Part of what made C&C tick along like a well-oiled machine was Jim's ability to just say no. No, they were not going to do five projects when they ought to be doing three. No, you were not going to answer your phone past midnight. No, you shouldn't be running on no sleep and making mistakes. No, you're not allowed to be a hero.
There was nothing Jim hated more than cogs that were so important that the whole machine ground to a halt without them, and he'd spent the better part of the last ten years roundhouse kicking people like that out of the firm and making himself as replaceable as possible. He had other partners, who had junior partners, who had leads, who had seniors. You didn't, perhaps, earn the most fuck-you money possible in the whole wide world at C&C, but you went to bed more or less on time, you got to go on holiday when you finished big projects, and for some weird reason the quality of the firm's work just ended up speaking for itself. In the weird and twisted way the world worked, their relative lack of capacity made them desirable: developers liked having the Calton imprint on their projects. Private clients, too. Calton wasn't trying to reform the entire design-build-deliver ecosystem; Jim just wanted the firm to perfect its little corner of that universe. And he had.
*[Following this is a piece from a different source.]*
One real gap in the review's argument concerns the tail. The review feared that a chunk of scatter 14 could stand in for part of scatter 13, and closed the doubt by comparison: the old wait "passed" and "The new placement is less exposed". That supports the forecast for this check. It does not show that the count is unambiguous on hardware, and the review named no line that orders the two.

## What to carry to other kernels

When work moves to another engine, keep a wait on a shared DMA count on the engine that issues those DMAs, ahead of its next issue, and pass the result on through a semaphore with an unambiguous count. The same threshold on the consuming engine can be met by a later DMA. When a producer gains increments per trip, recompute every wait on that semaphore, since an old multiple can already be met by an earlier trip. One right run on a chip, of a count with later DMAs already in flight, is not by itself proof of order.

And now he was saying no again, he supposed. No to staying at the helm of the ship until it controlled him more than he controlled it. No to trying to be the biggest fish in a pool full of piranhas. No to the well-regulated, heavily-protected city of New York, New York, which had metahuman watchdogs, Special Administrative Area designation, and an excess of the well-heeled looking to avoid the chaos that came with living in places like Central City, Metropolis, and - most of all - Gotham.
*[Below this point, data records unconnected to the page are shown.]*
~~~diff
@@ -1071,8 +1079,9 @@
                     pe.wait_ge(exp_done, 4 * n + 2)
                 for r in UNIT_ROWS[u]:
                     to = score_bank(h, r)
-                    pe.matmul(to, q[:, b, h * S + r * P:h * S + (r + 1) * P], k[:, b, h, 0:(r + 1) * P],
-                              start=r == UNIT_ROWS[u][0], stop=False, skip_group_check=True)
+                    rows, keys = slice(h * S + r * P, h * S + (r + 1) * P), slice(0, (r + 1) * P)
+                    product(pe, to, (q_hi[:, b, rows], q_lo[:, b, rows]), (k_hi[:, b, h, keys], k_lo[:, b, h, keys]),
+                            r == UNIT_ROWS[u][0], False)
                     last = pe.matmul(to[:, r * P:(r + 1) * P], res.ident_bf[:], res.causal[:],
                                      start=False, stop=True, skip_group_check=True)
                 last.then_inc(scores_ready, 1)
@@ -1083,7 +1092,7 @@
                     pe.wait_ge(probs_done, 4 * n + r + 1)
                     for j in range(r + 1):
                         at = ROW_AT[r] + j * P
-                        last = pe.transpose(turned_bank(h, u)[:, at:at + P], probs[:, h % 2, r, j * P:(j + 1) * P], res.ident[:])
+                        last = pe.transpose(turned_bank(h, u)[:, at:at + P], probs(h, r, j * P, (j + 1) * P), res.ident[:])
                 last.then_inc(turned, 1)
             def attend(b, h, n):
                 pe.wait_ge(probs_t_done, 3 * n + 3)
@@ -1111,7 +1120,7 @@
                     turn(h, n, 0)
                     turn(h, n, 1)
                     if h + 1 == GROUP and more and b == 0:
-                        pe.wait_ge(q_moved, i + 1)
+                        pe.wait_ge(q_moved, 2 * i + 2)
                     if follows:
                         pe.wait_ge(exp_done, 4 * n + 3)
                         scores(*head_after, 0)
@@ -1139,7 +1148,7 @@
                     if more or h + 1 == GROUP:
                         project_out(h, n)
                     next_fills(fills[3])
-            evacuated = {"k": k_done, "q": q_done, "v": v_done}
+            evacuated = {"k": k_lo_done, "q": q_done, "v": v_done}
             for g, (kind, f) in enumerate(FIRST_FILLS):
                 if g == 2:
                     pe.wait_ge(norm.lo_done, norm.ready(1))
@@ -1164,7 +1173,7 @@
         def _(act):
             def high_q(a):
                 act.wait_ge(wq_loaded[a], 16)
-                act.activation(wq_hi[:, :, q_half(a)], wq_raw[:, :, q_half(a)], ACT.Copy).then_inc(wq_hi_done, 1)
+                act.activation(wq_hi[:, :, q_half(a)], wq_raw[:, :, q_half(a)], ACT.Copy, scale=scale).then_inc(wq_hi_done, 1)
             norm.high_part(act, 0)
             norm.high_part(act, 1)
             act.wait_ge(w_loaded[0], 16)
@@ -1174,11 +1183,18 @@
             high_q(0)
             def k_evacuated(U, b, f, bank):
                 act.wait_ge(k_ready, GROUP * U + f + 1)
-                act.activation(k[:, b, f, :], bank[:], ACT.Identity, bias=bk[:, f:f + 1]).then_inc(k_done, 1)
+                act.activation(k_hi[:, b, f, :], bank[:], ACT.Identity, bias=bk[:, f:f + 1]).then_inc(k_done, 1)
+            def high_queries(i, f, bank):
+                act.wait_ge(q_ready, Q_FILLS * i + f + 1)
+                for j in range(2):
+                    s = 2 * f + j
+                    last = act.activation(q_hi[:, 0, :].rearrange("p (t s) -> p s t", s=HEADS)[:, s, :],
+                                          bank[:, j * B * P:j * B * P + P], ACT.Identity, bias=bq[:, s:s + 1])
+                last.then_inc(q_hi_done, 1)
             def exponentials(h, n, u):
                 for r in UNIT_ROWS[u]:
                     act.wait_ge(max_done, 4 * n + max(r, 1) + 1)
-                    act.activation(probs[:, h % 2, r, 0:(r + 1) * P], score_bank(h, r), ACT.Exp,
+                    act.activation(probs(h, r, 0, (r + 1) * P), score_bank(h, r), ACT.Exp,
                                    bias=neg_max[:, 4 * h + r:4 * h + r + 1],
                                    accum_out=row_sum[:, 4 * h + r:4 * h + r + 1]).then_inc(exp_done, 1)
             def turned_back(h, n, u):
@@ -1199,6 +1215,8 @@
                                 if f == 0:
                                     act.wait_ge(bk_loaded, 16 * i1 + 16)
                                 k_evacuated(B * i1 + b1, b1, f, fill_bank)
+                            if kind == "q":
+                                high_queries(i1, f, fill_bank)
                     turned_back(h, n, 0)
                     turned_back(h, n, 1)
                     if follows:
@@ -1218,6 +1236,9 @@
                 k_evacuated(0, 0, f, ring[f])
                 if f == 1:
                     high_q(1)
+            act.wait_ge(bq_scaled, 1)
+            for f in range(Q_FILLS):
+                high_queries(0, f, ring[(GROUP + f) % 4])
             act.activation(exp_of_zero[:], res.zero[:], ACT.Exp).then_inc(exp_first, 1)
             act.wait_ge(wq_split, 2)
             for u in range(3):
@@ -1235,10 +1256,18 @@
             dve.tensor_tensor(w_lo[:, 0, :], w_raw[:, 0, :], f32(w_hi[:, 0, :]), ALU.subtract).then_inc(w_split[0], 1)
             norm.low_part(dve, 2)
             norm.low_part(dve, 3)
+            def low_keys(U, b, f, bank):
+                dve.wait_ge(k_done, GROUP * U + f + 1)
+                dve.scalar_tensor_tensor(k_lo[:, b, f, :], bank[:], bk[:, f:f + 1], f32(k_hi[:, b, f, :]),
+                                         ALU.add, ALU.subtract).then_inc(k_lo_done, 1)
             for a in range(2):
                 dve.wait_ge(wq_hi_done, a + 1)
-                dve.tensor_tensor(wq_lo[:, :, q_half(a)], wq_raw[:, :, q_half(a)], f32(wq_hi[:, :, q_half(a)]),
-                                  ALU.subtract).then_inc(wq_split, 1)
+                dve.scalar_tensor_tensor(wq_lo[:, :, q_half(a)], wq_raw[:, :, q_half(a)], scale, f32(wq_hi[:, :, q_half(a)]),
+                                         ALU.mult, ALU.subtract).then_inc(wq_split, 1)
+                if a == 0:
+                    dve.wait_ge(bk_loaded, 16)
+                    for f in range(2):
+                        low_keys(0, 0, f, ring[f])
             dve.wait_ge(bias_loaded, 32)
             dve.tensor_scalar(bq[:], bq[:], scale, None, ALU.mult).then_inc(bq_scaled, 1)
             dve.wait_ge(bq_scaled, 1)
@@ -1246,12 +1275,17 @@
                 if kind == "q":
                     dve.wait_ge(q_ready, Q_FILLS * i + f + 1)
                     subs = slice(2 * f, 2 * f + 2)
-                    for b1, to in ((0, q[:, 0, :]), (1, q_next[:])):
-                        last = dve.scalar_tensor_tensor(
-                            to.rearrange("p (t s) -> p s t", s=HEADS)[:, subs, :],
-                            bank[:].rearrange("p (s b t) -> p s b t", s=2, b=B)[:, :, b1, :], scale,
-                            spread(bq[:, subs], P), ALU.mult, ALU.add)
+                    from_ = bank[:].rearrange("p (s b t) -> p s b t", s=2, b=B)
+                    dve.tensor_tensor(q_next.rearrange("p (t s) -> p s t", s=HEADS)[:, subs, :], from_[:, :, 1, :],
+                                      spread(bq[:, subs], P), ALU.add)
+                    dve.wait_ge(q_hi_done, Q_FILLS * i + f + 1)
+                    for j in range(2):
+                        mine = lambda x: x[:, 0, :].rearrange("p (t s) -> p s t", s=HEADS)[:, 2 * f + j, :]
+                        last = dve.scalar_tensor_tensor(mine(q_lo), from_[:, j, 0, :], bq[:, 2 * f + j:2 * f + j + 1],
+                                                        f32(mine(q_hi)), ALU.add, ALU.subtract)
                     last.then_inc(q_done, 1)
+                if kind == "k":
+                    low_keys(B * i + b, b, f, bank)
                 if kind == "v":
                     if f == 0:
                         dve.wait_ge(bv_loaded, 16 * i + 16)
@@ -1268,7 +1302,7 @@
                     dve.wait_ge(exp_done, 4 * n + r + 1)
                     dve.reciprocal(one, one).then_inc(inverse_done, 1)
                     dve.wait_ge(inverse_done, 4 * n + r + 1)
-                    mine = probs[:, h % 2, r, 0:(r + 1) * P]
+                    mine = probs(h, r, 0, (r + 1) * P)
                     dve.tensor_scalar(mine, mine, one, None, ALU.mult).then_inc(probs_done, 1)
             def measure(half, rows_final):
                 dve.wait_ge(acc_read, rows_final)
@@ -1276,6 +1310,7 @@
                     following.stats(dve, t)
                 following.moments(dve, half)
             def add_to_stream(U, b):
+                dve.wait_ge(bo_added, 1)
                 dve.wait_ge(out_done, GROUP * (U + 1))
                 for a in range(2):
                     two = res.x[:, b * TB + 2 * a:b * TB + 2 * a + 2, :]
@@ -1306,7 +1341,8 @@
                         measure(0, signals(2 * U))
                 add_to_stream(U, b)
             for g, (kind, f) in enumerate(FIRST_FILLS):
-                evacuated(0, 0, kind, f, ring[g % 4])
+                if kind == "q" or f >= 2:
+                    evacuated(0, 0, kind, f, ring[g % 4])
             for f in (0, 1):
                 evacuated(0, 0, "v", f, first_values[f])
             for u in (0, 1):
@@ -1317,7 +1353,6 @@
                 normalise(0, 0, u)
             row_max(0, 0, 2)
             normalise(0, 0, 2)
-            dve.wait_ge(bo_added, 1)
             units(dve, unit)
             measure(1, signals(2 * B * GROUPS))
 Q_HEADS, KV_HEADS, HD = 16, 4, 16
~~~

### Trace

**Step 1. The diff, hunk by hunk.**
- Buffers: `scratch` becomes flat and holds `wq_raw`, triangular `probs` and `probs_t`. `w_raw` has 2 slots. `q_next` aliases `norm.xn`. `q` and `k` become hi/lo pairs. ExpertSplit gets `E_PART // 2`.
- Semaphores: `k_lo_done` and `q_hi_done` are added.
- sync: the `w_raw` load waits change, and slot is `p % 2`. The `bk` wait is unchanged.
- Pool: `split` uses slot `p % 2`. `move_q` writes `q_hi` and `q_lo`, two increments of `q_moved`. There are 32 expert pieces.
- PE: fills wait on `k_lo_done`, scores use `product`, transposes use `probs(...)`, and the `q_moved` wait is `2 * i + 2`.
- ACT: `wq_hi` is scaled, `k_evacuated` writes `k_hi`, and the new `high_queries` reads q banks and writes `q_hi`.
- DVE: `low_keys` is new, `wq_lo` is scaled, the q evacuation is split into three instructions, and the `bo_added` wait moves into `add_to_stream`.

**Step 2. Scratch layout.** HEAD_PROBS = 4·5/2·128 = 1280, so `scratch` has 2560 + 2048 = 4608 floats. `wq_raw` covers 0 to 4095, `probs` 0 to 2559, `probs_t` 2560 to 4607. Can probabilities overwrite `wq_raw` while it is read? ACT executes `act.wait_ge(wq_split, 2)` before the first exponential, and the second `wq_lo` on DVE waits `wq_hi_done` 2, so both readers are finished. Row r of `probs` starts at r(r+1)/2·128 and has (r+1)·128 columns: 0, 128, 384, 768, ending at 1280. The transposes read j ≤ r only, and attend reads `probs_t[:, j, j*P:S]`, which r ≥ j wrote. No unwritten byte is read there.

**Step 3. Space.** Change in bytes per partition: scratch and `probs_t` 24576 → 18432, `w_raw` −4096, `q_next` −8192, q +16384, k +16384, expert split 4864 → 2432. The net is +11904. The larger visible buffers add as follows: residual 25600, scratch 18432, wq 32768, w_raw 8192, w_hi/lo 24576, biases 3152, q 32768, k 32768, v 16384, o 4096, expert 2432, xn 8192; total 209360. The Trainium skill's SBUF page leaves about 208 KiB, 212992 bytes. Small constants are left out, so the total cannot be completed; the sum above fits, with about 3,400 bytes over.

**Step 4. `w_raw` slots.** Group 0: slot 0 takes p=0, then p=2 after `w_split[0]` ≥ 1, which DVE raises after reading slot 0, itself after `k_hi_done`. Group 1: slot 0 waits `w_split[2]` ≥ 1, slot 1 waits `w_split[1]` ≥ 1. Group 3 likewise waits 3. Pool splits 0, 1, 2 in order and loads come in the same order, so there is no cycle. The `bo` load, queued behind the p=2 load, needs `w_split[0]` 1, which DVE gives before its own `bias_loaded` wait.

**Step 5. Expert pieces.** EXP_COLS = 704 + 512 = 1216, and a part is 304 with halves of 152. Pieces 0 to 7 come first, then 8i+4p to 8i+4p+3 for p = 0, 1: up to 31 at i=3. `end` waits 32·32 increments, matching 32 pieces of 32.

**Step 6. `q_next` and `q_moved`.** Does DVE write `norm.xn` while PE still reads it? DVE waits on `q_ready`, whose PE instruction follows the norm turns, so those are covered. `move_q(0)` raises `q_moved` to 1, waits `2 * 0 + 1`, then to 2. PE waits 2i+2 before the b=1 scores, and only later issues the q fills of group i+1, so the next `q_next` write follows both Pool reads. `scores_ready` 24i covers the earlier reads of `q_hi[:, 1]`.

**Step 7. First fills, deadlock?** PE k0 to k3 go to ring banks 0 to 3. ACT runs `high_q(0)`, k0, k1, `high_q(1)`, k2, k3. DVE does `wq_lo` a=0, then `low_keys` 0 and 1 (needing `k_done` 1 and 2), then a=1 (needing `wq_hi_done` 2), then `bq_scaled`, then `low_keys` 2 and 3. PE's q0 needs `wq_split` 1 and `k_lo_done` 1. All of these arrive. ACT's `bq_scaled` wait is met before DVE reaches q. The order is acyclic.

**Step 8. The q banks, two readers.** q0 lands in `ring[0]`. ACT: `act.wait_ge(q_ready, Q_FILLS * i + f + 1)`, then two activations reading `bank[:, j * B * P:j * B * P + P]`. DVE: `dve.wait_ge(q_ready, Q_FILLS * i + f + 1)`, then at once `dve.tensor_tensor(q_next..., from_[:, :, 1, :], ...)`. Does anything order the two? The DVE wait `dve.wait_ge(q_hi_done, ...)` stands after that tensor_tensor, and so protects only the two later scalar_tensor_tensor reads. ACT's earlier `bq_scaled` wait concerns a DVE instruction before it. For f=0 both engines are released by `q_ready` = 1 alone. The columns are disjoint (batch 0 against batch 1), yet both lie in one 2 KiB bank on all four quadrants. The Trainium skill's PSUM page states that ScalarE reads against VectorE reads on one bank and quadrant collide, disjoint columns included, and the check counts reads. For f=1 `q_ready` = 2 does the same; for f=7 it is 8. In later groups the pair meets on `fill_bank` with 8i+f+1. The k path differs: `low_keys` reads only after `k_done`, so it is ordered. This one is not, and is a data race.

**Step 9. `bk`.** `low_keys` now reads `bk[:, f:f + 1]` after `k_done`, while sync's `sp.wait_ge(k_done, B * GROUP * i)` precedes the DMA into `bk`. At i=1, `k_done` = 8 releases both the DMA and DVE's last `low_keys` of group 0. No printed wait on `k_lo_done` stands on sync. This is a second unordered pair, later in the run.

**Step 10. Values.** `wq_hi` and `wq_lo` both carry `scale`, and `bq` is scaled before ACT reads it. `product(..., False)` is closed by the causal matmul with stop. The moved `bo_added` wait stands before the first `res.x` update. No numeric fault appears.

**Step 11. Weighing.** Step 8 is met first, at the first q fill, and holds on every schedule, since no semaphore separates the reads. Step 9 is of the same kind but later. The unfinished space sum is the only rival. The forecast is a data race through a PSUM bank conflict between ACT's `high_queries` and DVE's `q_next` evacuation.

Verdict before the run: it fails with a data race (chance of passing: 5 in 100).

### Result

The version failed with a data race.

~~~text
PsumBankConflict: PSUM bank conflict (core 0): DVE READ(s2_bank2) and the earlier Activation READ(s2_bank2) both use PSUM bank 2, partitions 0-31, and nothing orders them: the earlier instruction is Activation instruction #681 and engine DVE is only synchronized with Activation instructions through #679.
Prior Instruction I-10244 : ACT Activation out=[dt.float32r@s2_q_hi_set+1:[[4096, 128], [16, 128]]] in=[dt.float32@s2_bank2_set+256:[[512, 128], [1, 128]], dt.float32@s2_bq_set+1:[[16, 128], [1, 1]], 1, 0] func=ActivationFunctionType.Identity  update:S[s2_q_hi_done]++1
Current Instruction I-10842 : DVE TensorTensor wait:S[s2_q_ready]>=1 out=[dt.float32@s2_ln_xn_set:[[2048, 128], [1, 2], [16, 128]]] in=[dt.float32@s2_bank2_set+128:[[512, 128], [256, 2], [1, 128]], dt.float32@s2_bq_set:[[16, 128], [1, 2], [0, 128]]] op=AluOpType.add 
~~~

So, first things first: find somewhere to live. Jim spent his mornings jogging, his afternoons researching neighbourhoods, and his evenings bemoaning how none of Gotham's boroughs really seemed to hit the spot. He wanted some privacy, abundant natural lighting, and enough room to house a library and some friends. Those requirements, combined with a lifelong ethos of never sleeping where he shat so to speak, left out most of the core of Gotham. He spent so long waffling over it that Jim began to wonder if he even wanted to move at all.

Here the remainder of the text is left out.